The forum's misunderstandings were widely shared by U. S. labor and capital last week. Items worrying labor: the retail-price index rose 2 1/2% above November 1939, first time this year it has risen for a second successive month; a rise in textile prices means that clothing prices will follow: wholesale food prices have risen 1.5% in the past week; President Ward Melville of Melville Shoe Co. (Thom McAn shoes) talked last week of higher shoe prices. Items worrying business: White Motor Co. must spend an extra $300,000 this year on a 5-c--an-hour increase; Midland Steel Products must pay 3-c- to 10-c- an hour more to its line workers; Cleveland Chamber of Commerce announced that 75 representative firms were paying an average hiring rate of 56.2-c- an hour, the highest ever; average building labor wage rates for common labor had risen by 3% during the summer; the Auto Workers had struck Vultee (see p. 19) for an extra 25-c- an hour; there was a growing feeling that the worst of the wage Putsch was yet to come.

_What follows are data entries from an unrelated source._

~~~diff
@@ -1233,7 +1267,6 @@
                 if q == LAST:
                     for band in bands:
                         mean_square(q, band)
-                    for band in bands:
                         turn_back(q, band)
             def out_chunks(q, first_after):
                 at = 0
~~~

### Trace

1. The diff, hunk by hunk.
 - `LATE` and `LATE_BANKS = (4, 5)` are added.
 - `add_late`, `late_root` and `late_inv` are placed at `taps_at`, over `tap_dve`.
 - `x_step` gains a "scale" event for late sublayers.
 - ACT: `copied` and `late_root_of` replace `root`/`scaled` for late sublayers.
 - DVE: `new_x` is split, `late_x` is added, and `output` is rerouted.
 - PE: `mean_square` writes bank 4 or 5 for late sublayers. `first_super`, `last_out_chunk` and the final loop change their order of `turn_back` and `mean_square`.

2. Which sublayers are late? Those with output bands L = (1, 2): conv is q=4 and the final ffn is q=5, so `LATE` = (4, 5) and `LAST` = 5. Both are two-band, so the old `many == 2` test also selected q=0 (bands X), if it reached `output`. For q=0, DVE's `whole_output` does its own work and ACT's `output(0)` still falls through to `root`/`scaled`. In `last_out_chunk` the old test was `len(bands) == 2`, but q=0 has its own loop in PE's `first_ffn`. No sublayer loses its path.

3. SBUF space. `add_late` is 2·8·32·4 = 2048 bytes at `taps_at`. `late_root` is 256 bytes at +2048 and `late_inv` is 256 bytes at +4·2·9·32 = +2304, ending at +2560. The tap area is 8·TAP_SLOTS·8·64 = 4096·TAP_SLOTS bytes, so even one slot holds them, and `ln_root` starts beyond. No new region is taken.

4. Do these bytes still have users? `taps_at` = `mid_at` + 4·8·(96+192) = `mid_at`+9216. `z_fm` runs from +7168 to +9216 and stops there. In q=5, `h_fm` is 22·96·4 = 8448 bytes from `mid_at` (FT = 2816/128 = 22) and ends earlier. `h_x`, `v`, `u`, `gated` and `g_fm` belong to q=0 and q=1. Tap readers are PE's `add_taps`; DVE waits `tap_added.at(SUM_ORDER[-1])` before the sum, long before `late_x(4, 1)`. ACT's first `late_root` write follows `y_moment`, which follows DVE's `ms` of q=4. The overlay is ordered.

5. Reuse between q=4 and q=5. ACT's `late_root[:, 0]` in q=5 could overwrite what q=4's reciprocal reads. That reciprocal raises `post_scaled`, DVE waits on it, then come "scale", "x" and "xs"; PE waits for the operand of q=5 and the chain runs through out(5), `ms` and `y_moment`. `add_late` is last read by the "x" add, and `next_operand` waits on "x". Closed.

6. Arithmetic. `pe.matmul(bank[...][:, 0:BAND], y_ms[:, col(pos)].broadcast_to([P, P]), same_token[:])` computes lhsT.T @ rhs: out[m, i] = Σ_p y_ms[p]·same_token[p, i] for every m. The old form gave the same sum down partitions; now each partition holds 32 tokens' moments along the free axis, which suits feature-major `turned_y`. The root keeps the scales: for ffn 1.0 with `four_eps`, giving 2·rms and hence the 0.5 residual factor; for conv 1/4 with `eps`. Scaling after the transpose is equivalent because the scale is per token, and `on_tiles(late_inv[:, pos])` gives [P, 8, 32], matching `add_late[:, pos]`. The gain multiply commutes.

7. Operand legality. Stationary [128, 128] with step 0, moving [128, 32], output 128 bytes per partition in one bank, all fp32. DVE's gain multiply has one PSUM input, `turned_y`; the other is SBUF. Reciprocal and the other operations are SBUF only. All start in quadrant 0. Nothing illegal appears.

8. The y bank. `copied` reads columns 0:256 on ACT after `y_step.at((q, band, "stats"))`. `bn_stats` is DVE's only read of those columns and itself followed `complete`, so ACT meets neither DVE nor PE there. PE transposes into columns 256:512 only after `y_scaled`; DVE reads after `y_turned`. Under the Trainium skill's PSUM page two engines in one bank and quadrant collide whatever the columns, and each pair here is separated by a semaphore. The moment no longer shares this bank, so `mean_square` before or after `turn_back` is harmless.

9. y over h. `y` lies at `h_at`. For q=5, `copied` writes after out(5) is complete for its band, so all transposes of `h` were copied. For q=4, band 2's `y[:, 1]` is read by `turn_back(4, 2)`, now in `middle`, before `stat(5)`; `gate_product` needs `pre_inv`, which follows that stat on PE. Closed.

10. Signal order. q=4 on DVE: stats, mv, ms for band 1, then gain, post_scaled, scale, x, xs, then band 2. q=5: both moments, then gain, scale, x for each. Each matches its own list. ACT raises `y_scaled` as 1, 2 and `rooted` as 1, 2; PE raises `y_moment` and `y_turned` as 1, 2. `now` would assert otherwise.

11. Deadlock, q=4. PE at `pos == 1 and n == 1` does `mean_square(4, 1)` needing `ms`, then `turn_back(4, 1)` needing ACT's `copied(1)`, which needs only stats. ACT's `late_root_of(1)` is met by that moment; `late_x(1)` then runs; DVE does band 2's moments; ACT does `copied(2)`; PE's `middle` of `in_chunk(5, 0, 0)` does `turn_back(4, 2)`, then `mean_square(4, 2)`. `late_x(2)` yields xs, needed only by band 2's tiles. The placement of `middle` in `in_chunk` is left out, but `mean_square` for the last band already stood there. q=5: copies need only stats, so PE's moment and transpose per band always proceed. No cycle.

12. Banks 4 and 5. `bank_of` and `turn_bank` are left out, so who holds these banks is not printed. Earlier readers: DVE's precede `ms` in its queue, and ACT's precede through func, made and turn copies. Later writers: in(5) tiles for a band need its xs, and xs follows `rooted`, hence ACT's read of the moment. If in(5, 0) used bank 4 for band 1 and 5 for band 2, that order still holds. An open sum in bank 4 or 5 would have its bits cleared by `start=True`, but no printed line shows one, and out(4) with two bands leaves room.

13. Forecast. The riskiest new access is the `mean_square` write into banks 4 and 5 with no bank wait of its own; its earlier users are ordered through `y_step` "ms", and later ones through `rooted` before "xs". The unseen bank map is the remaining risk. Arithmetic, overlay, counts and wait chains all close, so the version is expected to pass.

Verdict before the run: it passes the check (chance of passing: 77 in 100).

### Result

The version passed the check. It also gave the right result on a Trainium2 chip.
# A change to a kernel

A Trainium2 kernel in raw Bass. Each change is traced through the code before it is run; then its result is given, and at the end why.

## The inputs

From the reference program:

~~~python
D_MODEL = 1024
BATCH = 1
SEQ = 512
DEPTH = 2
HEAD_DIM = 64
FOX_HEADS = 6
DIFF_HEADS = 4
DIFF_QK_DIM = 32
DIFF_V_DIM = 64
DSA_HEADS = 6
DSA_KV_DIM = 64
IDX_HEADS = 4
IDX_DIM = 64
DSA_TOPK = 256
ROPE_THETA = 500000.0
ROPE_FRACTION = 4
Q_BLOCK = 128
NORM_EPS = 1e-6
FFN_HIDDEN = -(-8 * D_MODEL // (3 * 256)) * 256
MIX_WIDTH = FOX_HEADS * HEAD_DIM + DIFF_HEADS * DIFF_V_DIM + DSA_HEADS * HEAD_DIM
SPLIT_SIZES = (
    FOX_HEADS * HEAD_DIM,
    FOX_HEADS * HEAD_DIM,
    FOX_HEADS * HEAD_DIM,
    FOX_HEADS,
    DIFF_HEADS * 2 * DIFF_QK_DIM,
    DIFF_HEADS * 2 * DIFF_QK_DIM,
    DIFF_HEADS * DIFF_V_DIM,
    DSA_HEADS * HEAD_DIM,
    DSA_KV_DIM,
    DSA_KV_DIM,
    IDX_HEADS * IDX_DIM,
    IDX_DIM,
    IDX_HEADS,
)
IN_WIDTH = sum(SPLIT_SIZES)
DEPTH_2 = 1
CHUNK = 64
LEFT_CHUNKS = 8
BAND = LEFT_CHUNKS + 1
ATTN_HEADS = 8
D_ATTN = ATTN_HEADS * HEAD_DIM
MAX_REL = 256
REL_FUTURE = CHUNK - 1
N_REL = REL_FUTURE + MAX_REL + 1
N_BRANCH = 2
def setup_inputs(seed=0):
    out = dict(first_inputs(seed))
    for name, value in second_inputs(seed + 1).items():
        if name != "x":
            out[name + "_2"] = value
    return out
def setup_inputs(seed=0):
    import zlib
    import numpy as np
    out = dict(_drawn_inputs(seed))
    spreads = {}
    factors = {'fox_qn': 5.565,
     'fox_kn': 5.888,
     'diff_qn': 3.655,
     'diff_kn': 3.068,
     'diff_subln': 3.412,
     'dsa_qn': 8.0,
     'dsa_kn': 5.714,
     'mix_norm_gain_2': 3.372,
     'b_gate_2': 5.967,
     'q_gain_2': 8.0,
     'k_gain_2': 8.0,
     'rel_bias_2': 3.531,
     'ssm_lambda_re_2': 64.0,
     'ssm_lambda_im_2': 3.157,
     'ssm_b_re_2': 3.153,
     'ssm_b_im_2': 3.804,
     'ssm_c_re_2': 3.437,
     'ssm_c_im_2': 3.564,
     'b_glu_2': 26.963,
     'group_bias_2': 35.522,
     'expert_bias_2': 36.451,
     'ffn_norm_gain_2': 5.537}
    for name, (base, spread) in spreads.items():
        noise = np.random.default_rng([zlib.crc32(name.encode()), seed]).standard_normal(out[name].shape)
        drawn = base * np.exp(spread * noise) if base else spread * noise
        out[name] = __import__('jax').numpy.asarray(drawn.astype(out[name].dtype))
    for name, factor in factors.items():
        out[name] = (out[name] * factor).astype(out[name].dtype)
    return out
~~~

Up to last week, most of the complaining had been done by labor. Its statisticians do not like the comparative production, employment and payroll figures for the first half of 1940. Production, as measured by the Federal Reserve Board index, was back up to 96% of the flush first half of 1937; but employment had recovered to only 92% of the first half of 1937, and payrolls (reflecting skilled trades' overtime more than higher wages) to only 93%. One answer to this is the greater security labor now enjoys on the down side, as shown in the catastrophic first half of 1938, when production fell 33%, while employment fell only 19% and payrolls 28%.

Yet last week's labor market was dominated less by statistics than by one cold fact--the growing shortage of skilled labor. The National Industrial Conference Board reported that 13 of the 25 industries it surveys monthly are now forced to pay overtime wages because they haven't enough workers to go around 40 hours a week. (Latest industries to start operating over 40 hours a week: electrical manufacturing, lumber & millwork, paper & pulp.) Last week too the U. S. Civil Service Commission was scouting for 600 skilled workers for the Frankford (Philadelphia) arsenal. In Ohio, 4,500 production workers will be needed for a new shell-loading plant near Cleveland; at Cincinnati, Wright Aeronautical's new engine plant will shortly be looking for anywhere from 6,000 to 12,000 skilled machinists, other specialty metal tradesmen. This week Federal Security Administrator Paul V. McNutt reported that employers are waiving usual labor requirements, taking what they can get. He noted that one engineering company had hired an 89-year-old man from a State employment agency, that even the supply of migratory farm labor is shorter than usual.

Two men who should know summed up the skilled-labor problem last week. One was Alfred P. Sloan Jr., head of General Motors Corp. He flatly declared that U. S. industry should return to the six-day week as soon as "the slack of unemployment has been taken up." Said Mr. Sloan: "America today is working a shorter number of hours per week than any other nation--certainly any other involved in war or defense. Output can be increased 20% by working six days a week in place of five." Mr. Sloan also warned that the greatest source of inflationary danger is in the increase in the wage rate.

The other was William F. Patterson, chief of the apprentice division of the U. S. Department of Labor, who warned that 25 to 33% of the production workers used in defense will have to be highly skilled, called for the present number of apprentices in training to be upped from 100,000 to 500,000. Most economists (except the die-hard C. I.O.) agreed that by mid-1941 all who could readily be employed in factories would be working--and that anyone not employed by the end of 1941 probably never would be.